The advanced data automation approaches being put in place help summarize data and get more insight into the story behind the data when it’s needed. These techniques also integrate analytics data with operational data and systems with the eventual goal of automating the actions that are taken in response.   The new analytics tools that early adopters choose in 2022 will begin to tell a deeper story from multiple data sources, and offer connections to the operational systems that allow action.

6. Blockchain adoption continues while cryptocurrency is still met with caution

In 2022, accounting and finance leaders will continue on the path to adoption of blockchain (distributed ledger) technology within business apps for specific capabilities, based on its merits. Use of blockchain-based cryptocurrency will remain extremely cautious and mainly in the consumer arena, but we will start to see some legitimate use cases appear in the business-to-business transaction space.

  • Applications using blockchain (distributed ledger) technology will proliferate.
  • Consumer adoption of cryptocurrency will continue and finance leaders need to watch how this affects inflation.
  • Business-to-business cryptocurrency applications will begin to go mainstream as businesses seek to accept consumer payments in crypto and even begin testing check-free business-to-business cases in some industries.
  • Investment-grade crypto opportunities will become more widespread.

Jeremy Almond, CEO and co-founder at Sage Intacct partner Paystand said when he spoke at Transform this past November, that “money is now programable software.” While we may not get all there way there in 2022, the march toward paperless finance operations, the decline in use of paper checks, and the concomitant need for better financial data security is surely leading us toward the adoption of more of these block chain-based technologies.   We’ll definitely be watching for regulatory and other developments in this space in 2022.

7. The pace of new accounting regulation implementation will continue to be affected by the pandemic

For the past couple years, we’ve seen delayed implementation dates and few new accounting regulations published as a result of regulators slowing the pace to allow businesses to react to the pandemic. However, as COVID moves to an endemic nature, it is expected that there will be some pickup in new regulations, particularly in those areas that have seen growth or innovation resulting from the pandemic.

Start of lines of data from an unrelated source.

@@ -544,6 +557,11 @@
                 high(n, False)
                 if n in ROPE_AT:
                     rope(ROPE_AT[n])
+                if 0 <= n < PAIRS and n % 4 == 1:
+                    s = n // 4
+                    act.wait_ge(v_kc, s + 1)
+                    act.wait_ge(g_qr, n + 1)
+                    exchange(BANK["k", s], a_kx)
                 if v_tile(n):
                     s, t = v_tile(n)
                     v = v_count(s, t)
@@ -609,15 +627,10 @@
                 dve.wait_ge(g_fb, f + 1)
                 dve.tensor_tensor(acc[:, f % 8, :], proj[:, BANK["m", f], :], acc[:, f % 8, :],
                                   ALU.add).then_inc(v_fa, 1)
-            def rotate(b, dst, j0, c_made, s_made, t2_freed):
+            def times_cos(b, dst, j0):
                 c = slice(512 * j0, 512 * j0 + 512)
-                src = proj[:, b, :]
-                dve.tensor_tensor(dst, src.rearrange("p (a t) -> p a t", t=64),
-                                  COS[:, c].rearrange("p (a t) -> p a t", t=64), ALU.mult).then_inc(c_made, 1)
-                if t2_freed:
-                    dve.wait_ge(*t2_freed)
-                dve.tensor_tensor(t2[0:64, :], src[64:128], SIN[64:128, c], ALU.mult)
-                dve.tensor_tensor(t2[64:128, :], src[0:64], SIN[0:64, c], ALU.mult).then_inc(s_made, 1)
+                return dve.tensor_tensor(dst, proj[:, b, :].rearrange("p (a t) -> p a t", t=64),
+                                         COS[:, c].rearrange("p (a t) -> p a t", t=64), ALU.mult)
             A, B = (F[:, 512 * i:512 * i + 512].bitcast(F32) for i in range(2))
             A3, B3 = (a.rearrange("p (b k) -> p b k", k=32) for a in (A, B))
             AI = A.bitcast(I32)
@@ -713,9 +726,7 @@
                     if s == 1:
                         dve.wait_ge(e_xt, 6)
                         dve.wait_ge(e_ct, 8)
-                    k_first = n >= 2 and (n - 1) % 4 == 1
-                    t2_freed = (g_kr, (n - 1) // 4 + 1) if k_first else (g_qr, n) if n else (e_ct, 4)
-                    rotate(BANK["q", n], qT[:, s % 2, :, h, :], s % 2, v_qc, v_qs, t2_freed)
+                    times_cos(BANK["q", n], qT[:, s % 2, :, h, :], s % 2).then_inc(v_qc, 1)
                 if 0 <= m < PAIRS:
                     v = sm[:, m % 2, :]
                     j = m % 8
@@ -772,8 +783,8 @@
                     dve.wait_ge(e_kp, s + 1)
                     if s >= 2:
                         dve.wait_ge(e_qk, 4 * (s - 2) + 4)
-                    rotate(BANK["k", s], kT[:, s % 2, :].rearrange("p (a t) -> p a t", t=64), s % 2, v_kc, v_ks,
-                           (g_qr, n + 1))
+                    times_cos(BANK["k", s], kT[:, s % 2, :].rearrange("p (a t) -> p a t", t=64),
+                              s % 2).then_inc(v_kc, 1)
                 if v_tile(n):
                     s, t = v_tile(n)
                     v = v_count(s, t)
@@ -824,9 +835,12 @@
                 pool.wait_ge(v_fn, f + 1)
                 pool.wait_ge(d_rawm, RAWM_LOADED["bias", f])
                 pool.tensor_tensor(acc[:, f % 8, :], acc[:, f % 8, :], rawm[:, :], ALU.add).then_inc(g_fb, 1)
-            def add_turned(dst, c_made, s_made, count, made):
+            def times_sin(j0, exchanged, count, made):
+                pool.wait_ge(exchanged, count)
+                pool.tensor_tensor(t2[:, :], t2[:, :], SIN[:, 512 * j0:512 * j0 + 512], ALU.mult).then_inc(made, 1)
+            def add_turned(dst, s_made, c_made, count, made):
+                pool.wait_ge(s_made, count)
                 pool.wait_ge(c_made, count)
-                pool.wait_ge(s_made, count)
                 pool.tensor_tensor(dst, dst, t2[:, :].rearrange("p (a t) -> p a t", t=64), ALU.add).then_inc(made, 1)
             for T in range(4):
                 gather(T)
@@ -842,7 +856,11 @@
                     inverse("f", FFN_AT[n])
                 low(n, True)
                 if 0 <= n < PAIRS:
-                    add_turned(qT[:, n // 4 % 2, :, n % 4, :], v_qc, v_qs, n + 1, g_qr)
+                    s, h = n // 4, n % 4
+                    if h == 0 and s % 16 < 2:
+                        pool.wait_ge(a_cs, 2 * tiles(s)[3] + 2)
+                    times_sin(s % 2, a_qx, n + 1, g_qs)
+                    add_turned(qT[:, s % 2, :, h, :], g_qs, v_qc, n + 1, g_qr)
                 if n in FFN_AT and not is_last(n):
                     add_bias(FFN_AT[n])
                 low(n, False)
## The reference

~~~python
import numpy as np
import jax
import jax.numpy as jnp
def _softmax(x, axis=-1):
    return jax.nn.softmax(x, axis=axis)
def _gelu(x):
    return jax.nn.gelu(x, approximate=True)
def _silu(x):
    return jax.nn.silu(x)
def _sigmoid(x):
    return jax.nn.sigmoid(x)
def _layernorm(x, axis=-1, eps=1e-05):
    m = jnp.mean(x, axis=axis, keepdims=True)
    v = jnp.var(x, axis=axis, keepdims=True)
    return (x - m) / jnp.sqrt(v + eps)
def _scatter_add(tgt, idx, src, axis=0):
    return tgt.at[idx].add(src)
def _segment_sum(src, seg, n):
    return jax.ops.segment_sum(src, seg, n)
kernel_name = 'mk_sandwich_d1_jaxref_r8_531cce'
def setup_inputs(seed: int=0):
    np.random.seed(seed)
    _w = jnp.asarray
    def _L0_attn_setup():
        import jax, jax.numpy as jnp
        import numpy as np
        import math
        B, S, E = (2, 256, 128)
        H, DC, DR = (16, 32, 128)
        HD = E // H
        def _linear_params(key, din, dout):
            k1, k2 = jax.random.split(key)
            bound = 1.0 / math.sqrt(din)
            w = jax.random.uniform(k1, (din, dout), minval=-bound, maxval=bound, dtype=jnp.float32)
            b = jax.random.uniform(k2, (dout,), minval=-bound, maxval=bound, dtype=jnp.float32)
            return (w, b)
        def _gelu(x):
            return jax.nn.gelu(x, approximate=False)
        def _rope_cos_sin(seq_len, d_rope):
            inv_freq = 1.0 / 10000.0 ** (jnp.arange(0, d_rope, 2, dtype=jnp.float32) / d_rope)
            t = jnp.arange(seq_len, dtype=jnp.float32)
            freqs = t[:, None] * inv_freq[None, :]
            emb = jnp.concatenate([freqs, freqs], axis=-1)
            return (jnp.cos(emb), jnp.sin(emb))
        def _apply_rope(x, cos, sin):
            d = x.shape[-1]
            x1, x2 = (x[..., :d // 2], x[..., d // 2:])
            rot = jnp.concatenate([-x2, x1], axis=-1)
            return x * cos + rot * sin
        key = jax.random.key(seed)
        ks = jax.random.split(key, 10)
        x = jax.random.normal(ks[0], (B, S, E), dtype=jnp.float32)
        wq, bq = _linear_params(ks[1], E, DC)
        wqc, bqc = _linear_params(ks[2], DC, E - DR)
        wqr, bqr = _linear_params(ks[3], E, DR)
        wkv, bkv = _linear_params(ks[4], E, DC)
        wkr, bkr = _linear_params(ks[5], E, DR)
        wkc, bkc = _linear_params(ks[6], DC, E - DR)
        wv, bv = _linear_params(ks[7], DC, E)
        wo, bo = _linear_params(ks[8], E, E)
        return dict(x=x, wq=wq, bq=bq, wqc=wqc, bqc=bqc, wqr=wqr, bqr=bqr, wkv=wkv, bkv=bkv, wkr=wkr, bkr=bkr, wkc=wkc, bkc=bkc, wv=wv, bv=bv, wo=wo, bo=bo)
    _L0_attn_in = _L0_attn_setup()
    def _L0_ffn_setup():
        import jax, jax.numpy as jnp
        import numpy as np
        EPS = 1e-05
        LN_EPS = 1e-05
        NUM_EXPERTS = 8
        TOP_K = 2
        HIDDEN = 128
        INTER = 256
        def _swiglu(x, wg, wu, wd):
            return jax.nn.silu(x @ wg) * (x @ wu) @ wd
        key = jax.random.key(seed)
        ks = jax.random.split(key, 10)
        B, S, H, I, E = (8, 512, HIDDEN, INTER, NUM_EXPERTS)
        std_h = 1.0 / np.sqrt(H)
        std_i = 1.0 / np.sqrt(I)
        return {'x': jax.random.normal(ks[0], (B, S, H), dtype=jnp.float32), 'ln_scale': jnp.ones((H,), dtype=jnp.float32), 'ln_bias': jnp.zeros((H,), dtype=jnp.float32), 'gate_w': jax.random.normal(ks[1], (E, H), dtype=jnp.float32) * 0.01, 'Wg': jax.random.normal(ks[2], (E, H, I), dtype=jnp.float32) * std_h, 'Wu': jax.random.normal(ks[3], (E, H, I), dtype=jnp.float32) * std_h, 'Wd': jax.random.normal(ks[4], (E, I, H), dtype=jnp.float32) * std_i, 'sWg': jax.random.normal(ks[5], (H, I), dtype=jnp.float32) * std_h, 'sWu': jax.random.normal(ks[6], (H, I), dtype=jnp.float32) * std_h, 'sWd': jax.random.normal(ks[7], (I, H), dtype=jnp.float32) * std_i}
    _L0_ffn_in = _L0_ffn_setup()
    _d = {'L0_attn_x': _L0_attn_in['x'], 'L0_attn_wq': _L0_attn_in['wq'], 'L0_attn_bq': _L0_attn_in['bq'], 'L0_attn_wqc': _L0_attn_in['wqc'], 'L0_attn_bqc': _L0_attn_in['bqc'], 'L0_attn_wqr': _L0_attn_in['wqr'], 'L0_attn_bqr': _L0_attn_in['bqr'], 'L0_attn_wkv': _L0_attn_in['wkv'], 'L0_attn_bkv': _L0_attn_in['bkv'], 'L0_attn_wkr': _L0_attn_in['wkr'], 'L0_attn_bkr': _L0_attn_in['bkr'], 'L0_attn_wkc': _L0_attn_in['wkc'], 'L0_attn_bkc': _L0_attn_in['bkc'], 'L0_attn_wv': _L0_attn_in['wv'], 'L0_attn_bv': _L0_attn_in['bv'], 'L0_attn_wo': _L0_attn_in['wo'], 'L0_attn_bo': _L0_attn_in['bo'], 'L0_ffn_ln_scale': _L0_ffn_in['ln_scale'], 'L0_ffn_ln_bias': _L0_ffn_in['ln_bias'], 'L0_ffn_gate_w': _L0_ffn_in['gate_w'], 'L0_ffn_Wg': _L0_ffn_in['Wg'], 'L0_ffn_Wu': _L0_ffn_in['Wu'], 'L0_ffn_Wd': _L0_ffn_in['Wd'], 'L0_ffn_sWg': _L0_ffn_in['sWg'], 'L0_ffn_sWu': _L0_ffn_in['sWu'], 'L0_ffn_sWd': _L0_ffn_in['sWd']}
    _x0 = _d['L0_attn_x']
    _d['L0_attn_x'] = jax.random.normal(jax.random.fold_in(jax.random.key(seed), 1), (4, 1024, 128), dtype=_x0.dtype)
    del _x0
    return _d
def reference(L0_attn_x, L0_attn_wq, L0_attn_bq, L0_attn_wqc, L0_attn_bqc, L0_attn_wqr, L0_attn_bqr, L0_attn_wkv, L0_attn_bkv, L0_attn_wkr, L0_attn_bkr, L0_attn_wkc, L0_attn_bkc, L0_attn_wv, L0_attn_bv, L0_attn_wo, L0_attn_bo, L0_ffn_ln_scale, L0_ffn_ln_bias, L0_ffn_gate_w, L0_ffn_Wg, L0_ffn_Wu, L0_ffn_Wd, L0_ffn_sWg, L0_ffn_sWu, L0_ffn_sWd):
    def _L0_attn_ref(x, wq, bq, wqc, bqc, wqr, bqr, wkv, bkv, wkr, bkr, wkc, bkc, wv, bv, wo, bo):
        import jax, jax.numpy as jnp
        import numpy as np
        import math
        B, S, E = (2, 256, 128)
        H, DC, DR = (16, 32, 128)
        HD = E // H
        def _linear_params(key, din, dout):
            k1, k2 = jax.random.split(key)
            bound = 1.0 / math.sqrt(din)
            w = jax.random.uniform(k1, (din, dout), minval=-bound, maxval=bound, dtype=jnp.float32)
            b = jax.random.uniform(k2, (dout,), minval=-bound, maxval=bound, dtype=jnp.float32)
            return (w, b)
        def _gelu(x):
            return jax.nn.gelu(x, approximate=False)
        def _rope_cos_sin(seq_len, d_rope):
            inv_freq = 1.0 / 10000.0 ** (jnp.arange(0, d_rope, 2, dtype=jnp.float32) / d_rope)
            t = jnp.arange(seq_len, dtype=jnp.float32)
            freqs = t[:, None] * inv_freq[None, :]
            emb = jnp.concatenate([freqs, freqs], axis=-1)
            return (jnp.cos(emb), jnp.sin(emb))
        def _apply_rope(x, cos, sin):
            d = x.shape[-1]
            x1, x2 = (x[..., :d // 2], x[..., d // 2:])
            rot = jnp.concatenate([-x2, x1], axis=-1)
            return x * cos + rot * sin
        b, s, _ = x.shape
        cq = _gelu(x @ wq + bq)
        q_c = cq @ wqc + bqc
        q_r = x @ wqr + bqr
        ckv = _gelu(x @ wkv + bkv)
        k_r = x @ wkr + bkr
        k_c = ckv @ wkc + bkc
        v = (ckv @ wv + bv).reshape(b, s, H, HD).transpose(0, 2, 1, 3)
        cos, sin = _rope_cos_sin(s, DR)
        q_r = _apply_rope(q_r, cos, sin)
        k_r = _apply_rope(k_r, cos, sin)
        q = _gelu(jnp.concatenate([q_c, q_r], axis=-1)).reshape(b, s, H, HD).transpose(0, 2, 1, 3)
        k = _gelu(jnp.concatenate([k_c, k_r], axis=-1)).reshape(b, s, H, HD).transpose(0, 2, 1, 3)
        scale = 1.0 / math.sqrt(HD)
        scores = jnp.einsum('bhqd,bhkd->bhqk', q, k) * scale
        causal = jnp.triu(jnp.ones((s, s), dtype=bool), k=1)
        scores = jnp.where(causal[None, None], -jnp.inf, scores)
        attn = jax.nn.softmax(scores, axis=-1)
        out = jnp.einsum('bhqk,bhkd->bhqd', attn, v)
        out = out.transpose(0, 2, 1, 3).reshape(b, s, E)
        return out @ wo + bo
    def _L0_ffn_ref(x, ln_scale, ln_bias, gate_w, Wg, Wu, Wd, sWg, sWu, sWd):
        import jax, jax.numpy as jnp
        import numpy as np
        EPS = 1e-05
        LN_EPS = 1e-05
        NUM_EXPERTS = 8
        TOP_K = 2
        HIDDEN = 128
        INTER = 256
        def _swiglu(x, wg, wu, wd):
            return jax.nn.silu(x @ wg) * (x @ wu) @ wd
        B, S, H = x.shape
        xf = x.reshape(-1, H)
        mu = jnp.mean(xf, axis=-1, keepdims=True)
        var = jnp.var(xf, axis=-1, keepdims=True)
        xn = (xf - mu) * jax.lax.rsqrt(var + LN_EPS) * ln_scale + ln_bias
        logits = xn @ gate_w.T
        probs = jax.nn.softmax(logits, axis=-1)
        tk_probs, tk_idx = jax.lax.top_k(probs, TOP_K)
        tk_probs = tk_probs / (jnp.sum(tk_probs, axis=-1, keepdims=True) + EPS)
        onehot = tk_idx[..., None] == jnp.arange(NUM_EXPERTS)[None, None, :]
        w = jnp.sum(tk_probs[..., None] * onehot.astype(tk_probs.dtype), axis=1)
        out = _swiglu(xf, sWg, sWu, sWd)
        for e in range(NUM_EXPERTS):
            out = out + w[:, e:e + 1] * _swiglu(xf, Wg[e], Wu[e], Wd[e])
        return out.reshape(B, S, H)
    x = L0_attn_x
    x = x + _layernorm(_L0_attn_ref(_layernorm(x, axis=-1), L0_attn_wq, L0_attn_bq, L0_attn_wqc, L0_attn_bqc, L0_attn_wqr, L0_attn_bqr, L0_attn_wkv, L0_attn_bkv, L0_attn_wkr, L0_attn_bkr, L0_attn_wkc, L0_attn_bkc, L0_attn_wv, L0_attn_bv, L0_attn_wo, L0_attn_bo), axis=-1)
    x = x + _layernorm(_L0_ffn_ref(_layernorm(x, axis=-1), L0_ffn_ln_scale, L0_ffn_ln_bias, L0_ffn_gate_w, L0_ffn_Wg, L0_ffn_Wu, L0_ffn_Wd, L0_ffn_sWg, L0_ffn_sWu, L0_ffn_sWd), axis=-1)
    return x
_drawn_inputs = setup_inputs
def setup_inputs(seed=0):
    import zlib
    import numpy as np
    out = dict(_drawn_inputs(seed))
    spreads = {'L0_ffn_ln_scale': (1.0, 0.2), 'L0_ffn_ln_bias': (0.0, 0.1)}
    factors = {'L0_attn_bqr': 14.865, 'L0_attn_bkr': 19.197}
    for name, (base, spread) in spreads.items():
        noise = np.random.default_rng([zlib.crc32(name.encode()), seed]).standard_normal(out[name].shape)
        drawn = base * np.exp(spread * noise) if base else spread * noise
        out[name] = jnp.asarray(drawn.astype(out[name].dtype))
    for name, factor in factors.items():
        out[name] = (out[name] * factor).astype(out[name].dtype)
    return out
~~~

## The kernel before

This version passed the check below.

According to Richard Cole of BKD, a Sage Intacct partner, “the pace of new regulation is still slowed by the pandemic but there are some important implementations going on.”

The lease accounting rule, ASC 842 is one of these ongoing implementations in 2022. Among the thought leaders we spoke to, areas to watch for new regulations to be introduced in 2022 include evolving and fast-growing industries like green energy, cryptocurrency, and the cannabis and hemp industries. Societal shifts like at-home work are also likely to be addressed by new accounting regulations in coming years.